教室に帰り、残りの授業を受ける。結局秋敷楓は一限以降何も言ってこない。本当にただの憂さ晴らしだったようだ。
(まぁ、あの人の事は今考える事じゃないな)
この後部活動となる。雨の為、馬術部は屋内だが――向かう前に正門に行かないといけない。愛衣と羽間さんが居るだろうけど、咲が来るのだから私もいた方が良いと思ったからだ。
(いや、どうなんだろう)
私と咲の関係は伏せておいた方が良いのだろうか。愛葉にはそれとなく伝えたが、咲が九条関係者と知られるのはよろしくないのかもしれない。
(愛衣に任せてしまうか)
咲が私のメイドと、知っている人は知っているだろう。だけど今回の件、私の関与を匂わせる必要はない。とりあえず初日は様子見だ。
「今日の授業は此処まで。もうじき夜会です。浮かれる気持ちは理解出来ますが、皆さんは今回二年生として、下の子達を導く立場に居ます。分別ある振る舞いをなさい」
「はーい」
愛衣が言うには、一番楽しいのは三年時の夜会らしい。下の子達は先輩の顔を窺いすぎて、緊張しっぱなし。二年は下の面倒を見ながら、三年のサポートで忙しいとの事だ。
愛衣は一人だけ小等部の頃から夜会に出ている。成績優秀者や家柄の良い者は中等部から参加する事が出来る。しかし大半は高等部からの参加だ。愛衣のように、最初から堂々と出来る者が何人居るというのだろう。
「初めての子達が多いので、始めに説明会をします。それと、今回は先生が多めに居ますから、いつもよりは気を引き締めておくように」
今度は返事が出なかった。それも当然か。教師含む大人の柵から少しだけ解放されるのが夜会だ。人脈作りという体だが、結局はお遊びのついで。教師が増えるという報せは喜べない。
(毎年の事なんだが)
愛衣が小等部生徒会長になってからのルール改定だ。お陰で節度ある夜会になっているし、問題が起こらない。初回だけだし、最終的な満足度は過去の夜会よりずっと高い。
「九条さんは今年も不参加ですか?」
寮通いならこんな質問はないのだが、自宅通いの私には質問がされる。毎年不参加だから不参加前提の質問だが――。
「少し迷っているので、もう少し待っていただけると」
「分かりました。参加の際は生徒会長か運営委員にお願いします」
「はい」
参加となった場合、泊まるのか帰るのかで対応が変わってしまう。泊まるのは問題ない。寮に空きはあるのだから。でも、帰るとなったら門を開けないといけない。勝手に開ける訳にはいかないので、報せる必要がある。
「九条様が夜会に参加を?」
「一度も参加しなかったのに」
「中等部から、参加出来たのですよね?」
「九条家ですもの。当然お呼ばれしているはずですわ」
本人達は聞こえていないつもりなのだろう。でも、自身の噂というのはどうしても耳に入ってくるものだ。せめて私が教室を出るまで待てば良いのに。

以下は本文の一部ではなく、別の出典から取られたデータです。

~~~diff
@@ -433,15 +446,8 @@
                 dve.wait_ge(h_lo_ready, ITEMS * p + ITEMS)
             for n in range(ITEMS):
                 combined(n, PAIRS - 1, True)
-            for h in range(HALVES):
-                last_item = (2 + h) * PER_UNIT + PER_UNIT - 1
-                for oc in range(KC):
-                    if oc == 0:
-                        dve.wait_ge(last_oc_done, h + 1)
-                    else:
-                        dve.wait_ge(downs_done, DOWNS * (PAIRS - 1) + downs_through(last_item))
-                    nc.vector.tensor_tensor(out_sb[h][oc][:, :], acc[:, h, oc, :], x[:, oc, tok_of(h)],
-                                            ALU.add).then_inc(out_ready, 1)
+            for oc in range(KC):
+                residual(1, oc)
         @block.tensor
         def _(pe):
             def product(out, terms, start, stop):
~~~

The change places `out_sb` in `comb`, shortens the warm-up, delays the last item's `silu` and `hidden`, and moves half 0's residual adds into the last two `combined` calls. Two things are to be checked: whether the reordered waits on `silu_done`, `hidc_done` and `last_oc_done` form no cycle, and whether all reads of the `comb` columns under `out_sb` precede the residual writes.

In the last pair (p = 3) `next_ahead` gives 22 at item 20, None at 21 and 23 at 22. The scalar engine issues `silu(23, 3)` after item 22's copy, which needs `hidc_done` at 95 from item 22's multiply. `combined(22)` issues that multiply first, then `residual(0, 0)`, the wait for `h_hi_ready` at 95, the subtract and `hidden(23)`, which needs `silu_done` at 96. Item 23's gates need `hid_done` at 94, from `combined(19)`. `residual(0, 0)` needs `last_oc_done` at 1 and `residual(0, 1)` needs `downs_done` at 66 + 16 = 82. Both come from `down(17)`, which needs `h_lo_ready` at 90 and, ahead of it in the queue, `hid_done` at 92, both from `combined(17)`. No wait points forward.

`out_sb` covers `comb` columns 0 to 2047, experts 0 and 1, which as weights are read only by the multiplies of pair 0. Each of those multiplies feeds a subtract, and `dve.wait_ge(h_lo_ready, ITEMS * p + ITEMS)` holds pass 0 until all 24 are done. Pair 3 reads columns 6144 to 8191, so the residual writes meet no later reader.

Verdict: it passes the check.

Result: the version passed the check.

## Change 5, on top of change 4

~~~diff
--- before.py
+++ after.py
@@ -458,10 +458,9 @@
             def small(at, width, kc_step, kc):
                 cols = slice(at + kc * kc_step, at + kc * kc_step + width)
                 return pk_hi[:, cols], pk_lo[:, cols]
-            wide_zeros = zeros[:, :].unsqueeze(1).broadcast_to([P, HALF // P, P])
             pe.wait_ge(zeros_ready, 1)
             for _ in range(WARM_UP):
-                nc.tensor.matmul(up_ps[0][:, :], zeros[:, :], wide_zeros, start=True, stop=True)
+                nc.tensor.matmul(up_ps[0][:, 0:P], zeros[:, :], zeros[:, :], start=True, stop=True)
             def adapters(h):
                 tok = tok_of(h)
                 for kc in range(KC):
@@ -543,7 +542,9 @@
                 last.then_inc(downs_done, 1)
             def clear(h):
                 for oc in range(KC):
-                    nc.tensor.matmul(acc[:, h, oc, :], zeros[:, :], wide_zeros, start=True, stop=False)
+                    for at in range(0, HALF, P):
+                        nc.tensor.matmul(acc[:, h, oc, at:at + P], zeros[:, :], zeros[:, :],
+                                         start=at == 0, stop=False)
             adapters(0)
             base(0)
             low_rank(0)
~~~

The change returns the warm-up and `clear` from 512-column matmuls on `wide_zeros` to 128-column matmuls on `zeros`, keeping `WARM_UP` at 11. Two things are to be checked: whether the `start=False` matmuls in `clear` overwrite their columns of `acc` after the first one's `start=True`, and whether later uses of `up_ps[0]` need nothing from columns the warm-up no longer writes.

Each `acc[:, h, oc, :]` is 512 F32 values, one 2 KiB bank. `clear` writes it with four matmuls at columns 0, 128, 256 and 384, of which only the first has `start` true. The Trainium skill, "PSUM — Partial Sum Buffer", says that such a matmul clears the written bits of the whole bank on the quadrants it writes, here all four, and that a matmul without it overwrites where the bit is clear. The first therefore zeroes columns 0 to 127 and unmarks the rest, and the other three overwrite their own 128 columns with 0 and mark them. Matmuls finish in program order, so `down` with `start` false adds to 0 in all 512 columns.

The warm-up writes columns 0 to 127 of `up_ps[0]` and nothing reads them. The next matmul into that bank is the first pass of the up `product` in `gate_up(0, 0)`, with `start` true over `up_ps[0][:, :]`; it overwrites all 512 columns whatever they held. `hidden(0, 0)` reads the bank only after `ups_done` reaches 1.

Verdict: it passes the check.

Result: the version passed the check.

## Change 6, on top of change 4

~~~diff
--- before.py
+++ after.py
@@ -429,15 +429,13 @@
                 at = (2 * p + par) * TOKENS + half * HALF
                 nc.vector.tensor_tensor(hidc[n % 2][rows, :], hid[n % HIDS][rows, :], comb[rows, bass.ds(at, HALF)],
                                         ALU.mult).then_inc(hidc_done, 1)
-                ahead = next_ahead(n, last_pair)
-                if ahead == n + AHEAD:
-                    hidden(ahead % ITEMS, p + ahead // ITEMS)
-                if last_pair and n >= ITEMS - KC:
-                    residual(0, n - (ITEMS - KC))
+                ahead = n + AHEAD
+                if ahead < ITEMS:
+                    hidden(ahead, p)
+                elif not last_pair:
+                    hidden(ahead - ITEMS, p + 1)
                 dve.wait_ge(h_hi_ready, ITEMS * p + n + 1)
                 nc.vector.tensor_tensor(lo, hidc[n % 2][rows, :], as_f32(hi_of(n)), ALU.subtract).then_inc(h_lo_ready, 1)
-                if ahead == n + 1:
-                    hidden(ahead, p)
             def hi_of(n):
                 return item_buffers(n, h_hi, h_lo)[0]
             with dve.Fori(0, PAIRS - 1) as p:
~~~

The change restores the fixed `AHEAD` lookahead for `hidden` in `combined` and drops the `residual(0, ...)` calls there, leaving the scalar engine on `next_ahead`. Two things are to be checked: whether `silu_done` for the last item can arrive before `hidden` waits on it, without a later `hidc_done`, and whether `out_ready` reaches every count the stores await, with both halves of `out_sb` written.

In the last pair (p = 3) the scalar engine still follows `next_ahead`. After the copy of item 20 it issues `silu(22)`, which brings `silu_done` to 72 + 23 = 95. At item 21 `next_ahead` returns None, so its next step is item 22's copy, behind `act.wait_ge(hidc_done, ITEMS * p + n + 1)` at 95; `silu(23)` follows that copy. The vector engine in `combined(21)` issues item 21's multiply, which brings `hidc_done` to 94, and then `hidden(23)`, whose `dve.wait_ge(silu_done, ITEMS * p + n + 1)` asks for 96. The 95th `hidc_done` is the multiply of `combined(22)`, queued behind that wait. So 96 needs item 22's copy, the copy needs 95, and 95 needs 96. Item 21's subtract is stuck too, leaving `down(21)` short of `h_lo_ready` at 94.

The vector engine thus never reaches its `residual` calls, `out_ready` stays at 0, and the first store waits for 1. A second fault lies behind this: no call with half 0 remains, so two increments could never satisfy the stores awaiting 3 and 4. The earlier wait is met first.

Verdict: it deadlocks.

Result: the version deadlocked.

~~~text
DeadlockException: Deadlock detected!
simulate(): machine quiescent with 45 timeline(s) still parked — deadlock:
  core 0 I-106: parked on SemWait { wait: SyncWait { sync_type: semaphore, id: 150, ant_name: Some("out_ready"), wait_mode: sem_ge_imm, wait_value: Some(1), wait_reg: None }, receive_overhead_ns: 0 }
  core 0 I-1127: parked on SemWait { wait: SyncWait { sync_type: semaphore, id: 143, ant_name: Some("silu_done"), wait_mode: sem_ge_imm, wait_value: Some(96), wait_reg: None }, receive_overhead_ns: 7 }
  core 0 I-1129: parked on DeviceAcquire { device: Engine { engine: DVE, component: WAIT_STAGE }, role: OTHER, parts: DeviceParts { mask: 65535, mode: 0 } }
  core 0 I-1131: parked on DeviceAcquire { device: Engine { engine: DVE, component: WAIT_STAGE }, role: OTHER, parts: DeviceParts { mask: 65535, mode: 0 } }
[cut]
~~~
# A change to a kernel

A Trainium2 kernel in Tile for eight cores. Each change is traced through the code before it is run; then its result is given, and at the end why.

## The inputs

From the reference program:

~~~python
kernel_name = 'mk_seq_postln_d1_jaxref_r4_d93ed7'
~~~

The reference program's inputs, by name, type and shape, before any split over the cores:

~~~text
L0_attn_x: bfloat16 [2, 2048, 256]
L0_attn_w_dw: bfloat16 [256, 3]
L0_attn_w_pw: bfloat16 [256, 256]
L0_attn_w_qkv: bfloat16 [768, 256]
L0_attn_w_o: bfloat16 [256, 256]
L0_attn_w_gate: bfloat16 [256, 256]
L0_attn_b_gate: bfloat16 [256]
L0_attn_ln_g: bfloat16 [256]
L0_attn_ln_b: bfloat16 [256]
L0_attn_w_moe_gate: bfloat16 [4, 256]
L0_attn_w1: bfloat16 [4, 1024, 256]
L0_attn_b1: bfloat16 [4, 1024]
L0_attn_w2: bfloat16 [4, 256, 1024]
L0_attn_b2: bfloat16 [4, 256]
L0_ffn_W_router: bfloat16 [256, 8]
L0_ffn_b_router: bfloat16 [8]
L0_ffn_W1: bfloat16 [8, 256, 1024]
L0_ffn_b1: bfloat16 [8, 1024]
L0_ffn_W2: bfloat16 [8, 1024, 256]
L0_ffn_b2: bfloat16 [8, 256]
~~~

夜会は毎月一回ある。そして、確かに私は中等部から参加の有無を確認されている。ずっと断っていたから、教師ですら驚いた表情を浮かべてしまっていた。
(本当は、愛衣のサポートとして小等部から枠を用意されていたが)
羽間さんのお節介だ。結局私は、一度もその枠を使わなかった。ただ、今回は参加しようと思っている。まだ確定ではないが。
「やっぱり、愛葉さんでしょうか」
「そうとしか――」
私の気が変わる出来事なんて、愛葉関連しかないという印象なのだろう。クラスメイト達の内緒話を置き去りに、私は一応、正門を目指して歩き出した。
正門には既に、咲さんが待機していました。片桐の影はありませんから、先に中へと招き入れましょう。雨脚も強まってきたようですから。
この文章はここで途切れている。